→ **Problem details**: Nothing should be left out. Transcribe the entries exactly as written.

Source data
☆ ☆ ☆ ☆ ☆

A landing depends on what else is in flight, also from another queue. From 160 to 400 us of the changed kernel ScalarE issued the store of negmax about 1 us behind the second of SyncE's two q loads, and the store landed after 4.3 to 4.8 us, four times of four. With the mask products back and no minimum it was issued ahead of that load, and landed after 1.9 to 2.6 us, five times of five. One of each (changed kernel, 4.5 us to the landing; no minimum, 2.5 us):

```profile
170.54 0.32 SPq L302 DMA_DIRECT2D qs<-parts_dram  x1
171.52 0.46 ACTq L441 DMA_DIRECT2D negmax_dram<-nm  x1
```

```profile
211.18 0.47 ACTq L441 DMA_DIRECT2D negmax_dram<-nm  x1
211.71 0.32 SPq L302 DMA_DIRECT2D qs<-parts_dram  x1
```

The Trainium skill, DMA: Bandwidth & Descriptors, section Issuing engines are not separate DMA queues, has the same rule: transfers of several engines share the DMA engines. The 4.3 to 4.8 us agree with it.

☆ ☆ ☆ ☆ ☆

→ **Exercise response**:
A landing depends on what else is in flight, also from another queue. From 160 to 400 us of the changed kernel ScalarE issued the store of negmax about 1 us behind the second of SyncE's two q loads, and the store landed after 4.3 to 4.8 us, four times of four. With the mask products back and no minimum it was issued ahead of that load, and landed after 1.9 to 2.6 us, five times of five. One of each (changed kernel, 4.5 us to the landing; no minimum, 2.5 us):

```profile
170.54 0.32 SPq L302 DMA_DIRECT2D qs<-parts_dram  x1
171.52 0.46 ACTq L441 DMA_DIRECT2D negmax_dram<-nm  x1
```

```profile
211.18 0.47 ACTq L441 DMA_DIRECT2D negmax_dram<-nm  x1
211.71 0.32 SPq L302 DMA_DIRECT2D qs<-parts_dram  x1
```

The Trainium skill, DMA: Bandwidth & Descriptors, section Issuing engines are not separate DMA queues, has the same rule: transfers of several engines share the DMA engines. The 4.3 to 4.8 us agree with it.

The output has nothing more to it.